Here, the optimization problem (objective function) is specified as a function fval, gval = fg(x) that returns both the function value and its gradient at a given point x. The function value fval is assumed to be a real number of some type T<:Real. Both x and the gradient gval can be of any type, including tuples and named tuples. As a user, you should then also specify the following functions via keyword arguments

  • Pη = precondition(x, η): apply a preconditioner to the current gradient or tangent vector η at the position x
  • x, f, g = finalize!(x, f, g, numiter): after every step (i.e. upon completion of the linesearch), allows to modify the position and corresponding function value or gradient, or to do other things like printing out statistics. Note that this step happens before computing new directions in Conjugate Gradient and LBFGS, so if f and g are modified, this is at the user's own risk (e.g. Wolfe conditions might no longer be satisfied, ...).
  • x, ξ = retract(x₀, η, α): take a step in direction η (same type as gradients) starting from point x₀ and with step length α, returns the new x(α) = Rₓ₀(α * η) and the local tangent to this path at that position, i.e. ξ = D Rₓ₀(α * η)[η] (informally, ξ = dx(α) / dα).
  • s = inner(x, ξ1, ξ2): compute the inner product between two gradients or similar objects at position x. The x dependence is useful for optimization on manifolds, where this function represents the metric; in particular it should be symmetric inner(x, ξ1, ξ2) == inner(x, ξ2, ξ1) and real-valued.
  • η = scale!(η, β): compute the equivalent of η*β, possibly in place, but we always use the return value. This is mostly used as scale!(g, -1) to compute the negative gradient as part of the step direction.
  • η = add!(η, ξ, β): compute the equivalent of η + ξ*β, possibly overwriting η in place, but we always use the return value
  • ξ = transport!(ξ, x, η, α, x′): transport tangent vector ξ along the retraction of x in the direction η (same type as a gradient) with step length α, can be in place but the return value is used. Transport also receives x′ = retract(x, η, α)[1] as final argument, which has been computed before and can contain useful data that does not need to be recomputed

Note that the gradient g of the objective function should satisfy d f(x(α)) / d α = inner(x(α), ξ(α), g(x(α))). There is a utility function optimtest to facilitate testing this compatibility relation for your given choice of fg, retract and inner.

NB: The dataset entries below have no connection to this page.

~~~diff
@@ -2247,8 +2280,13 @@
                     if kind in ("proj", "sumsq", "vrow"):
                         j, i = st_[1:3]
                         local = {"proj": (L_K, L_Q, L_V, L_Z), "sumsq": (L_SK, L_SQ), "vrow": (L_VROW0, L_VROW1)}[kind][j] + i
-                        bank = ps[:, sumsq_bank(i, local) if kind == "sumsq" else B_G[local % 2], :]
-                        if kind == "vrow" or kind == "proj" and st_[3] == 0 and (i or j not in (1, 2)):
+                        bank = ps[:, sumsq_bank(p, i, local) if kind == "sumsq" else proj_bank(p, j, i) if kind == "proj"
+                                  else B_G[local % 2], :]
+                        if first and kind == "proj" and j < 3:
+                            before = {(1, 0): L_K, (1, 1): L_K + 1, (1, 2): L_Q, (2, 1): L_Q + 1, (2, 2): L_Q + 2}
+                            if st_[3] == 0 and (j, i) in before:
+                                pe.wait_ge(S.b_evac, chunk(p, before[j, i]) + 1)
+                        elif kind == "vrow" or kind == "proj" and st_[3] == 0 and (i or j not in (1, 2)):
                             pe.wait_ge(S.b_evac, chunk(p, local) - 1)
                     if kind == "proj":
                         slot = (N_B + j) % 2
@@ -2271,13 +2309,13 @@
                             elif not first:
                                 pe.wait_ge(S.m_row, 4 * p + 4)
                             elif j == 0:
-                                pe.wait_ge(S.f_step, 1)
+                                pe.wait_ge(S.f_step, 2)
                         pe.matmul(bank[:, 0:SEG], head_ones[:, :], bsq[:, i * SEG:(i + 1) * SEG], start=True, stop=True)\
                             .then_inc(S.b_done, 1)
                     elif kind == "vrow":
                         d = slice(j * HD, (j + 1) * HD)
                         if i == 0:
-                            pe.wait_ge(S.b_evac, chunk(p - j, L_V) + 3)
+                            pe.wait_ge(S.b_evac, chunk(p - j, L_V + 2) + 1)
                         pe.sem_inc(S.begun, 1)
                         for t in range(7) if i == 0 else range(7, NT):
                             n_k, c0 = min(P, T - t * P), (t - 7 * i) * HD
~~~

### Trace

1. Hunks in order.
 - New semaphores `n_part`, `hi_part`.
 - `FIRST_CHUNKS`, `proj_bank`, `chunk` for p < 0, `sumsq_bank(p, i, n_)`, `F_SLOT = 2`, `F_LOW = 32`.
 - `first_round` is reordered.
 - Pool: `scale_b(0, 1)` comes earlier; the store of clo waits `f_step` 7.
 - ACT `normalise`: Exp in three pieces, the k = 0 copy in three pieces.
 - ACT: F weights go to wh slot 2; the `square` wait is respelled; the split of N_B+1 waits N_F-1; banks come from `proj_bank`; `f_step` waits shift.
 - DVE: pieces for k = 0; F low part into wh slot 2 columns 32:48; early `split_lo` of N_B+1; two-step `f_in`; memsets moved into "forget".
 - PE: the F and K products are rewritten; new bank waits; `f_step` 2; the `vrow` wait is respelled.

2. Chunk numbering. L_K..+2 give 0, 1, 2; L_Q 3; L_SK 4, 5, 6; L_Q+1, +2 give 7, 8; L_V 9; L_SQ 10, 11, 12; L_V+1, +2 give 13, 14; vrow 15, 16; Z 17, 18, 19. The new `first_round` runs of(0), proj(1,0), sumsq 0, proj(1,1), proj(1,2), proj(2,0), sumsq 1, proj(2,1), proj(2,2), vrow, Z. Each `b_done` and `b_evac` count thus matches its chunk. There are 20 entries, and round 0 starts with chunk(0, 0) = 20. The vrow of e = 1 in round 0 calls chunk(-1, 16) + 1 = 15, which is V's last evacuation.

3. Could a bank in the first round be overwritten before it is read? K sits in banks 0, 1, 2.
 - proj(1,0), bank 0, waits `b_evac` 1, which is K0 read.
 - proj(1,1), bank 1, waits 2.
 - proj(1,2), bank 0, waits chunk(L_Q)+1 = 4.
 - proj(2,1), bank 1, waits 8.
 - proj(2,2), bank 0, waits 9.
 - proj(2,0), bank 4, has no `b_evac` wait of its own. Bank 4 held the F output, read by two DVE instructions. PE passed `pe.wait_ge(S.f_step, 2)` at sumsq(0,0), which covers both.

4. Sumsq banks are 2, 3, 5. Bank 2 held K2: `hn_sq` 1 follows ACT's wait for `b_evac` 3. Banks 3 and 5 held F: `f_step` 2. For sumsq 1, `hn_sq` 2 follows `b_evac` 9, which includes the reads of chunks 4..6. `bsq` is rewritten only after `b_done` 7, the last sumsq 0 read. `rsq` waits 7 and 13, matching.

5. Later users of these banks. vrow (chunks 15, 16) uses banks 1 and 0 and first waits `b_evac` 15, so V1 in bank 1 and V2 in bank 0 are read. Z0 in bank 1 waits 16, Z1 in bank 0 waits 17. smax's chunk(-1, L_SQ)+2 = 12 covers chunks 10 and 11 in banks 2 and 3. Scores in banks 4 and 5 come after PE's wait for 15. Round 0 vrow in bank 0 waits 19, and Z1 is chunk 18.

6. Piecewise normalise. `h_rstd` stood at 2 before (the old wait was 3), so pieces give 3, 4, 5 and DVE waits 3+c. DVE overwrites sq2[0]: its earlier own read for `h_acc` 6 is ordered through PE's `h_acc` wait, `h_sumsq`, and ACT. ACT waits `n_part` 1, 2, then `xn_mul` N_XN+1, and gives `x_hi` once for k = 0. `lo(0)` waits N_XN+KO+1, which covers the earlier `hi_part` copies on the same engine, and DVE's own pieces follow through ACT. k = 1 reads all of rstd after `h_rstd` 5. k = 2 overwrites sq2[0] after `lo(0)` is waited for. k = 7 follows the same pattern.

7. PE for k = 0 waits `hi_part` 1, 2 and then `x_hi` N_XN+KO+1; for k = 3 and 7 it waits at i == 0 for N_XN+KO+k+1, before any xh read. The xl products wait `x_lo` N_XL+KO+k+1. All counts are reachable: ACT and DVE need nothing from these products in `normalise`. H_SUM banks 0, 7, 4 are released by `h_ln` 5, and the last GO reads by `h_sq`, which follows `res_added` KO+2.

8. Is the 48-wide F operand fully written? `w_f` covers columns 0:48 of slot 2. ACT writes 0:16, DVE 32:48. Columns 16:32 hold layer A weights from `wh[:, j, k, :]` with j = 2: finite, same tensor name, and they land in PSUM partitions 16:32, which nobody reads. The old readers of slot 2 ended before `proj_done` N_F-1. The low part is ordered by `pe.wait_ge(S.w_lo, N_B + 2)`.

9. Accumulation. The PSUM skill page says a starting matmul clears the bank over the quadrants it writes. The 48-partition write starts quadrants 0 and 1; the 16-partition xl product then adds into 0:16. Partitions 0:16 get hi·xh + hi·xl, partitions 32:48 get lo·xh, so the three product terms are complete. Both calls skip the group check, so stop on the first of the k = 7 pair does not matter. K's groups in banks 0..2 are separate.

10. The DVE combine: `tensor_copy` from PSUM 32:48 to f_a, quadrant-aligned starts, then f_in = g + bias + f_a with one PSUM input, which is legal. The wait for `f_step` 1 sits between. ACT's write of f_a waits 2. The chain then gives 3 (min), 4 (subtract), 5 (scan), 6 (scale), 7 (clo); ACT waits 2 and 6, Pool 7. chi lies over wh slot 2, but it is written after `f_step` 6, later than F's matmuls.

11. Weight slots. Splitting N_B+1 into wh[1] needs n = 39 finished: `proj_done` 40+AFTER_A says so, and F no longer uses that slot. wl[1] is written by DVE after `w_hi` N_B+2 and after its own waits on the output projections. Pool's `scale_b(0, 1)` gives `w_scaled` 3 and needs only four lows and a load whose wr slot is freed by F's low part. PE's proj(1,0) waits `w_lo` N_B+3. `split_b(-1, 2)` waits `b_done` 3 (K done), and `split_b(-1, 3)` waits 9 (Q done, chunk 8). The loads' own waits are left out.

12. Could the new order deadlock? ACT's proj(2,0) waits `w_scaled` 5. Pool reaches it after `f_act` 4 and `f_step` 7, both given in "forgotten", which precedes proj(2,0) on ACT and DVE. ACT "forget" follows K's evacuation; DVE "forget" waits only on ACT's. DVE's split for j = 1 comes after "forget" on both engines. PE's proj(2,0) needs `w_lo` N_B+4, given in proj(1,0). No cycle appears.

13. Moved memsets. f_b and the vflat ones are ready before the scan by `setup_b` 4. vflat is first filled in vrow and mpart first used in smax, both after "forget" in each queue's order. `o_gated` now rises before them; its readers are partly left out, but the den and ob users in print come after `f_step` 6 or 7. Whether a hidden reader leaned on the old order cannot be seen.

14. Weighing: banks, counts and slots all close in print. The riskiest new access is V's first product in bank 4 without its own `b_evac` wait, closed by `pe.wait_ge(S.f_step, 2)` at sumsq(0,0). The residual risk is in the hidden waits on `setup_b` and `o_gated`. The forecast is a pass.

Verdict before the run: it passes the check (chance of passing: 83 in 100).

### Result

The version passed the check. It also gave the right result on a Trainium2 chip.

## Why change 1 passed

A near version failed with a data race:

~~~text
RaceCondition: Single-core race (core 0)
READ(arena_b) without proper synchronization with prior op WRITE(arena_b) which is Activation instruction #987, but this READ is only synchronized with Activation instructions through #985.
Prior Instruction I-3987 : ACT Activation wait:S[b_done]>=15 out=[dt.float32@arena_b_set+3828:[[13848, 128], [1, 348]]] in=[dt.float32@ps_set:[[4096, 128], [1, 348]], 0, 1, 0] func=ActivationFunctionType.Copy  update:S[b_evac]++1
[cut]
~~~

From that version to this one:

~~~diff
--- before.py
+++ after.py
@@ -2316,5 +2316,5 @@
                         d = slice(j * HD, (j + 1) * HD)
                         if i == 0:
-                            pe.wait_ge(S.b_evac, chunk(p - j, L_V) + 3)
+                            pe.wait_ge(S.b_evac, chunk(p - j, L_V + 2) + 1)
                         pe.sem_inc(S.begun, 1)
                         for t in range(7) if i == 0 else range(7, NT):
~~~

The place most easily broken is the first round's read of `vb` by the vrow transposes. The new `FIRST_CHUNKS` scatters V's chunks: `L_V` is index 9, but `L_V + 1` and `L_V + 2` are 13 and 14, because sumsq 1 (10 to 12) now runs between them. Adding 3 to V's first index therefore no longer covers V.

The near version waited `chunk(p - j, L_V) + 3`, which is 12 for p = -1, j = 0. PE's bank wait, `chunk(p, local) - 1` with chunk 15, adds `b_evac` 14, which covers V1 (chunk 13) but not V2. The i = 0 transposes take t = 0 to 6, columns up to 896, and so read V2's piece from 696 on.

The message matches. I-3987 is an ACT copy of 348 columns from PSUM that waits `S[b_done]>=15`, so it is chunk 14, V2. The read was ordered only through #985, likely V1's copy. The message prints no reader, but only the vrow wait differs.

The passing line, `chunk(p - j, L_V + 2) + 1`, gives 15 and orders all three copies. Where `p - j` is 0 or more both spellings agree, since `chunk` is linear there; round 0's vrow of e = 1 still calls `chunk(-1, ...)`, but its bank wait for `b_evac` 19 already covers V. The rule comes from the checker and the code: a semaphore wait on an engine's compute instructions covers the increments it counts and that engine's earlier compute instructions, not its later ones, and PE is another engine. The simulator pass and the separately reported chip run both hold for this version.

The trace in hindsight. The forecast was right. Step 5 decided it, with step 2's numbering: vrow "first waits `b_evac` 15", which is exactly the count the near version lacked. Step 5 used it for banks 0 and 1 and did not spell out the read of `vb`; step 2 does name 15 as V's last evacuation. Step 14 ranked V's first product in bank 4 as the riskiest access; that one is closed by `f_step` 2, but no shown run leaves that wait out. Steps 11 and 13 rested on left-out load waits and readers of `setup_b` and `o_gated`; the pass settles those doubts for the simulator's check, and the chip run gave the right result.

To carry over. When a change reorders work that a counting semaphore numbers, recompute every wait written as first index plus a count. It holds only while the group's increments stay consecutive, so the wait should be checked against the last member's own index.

The GradientDescent algorithm only requires the first three, ConjugateGradient and LBFGS require all five functions. Default values are provided to make the optimization algorithms work with standard optimization problems where x is a vector or Array, i.e. they are given by

_retract(x, η, α) = (x + α * η, η)
_inner(x, ξ1, ξ2) = ξ1 === ξ2 ? LinearAlgebra.norm(ξ1)^2 : LinearAlgebra.dot(ξ1, ξ2)
_transport!(ξ, x, η, α) = ξ
_add!(η, ξ, β) = LinearAlgebra.axpy!(β, ξ, η)
_scale!(η, β) = LinearAlgebra.rmul!(η, β)

Finally, there is one keyword argument isometrictransport::Bool to indicate whether the transport of vectors preserves their inner product, i.e. whether

inner(x, ξ1, ξ2) == inner(retract(x, η, α), transport!(ξ1, x, η, α), transport!(ξ2, x, η, α))

The default value is false, unless the default transport (_transport!) and inner product (_inner) are used. However, convergence of conjugate gradient and LBFGS is more robust (or theoretically proven) in the case of isometric transport. Note that isometric transport might not be the same as retraction transport, and thus, in particular ξ != transport(η, x, η, α, x′). However, when isometric transport is provided, we complement it with an isometric rotation such that ξ = D Rₓ₀(α * η)[η] and transport(η, x, η, α) are parallel in the case of LBFGS. This is the so-called locking condition of Huang, Gallivan and Absil, and the approach is described in section 4.1.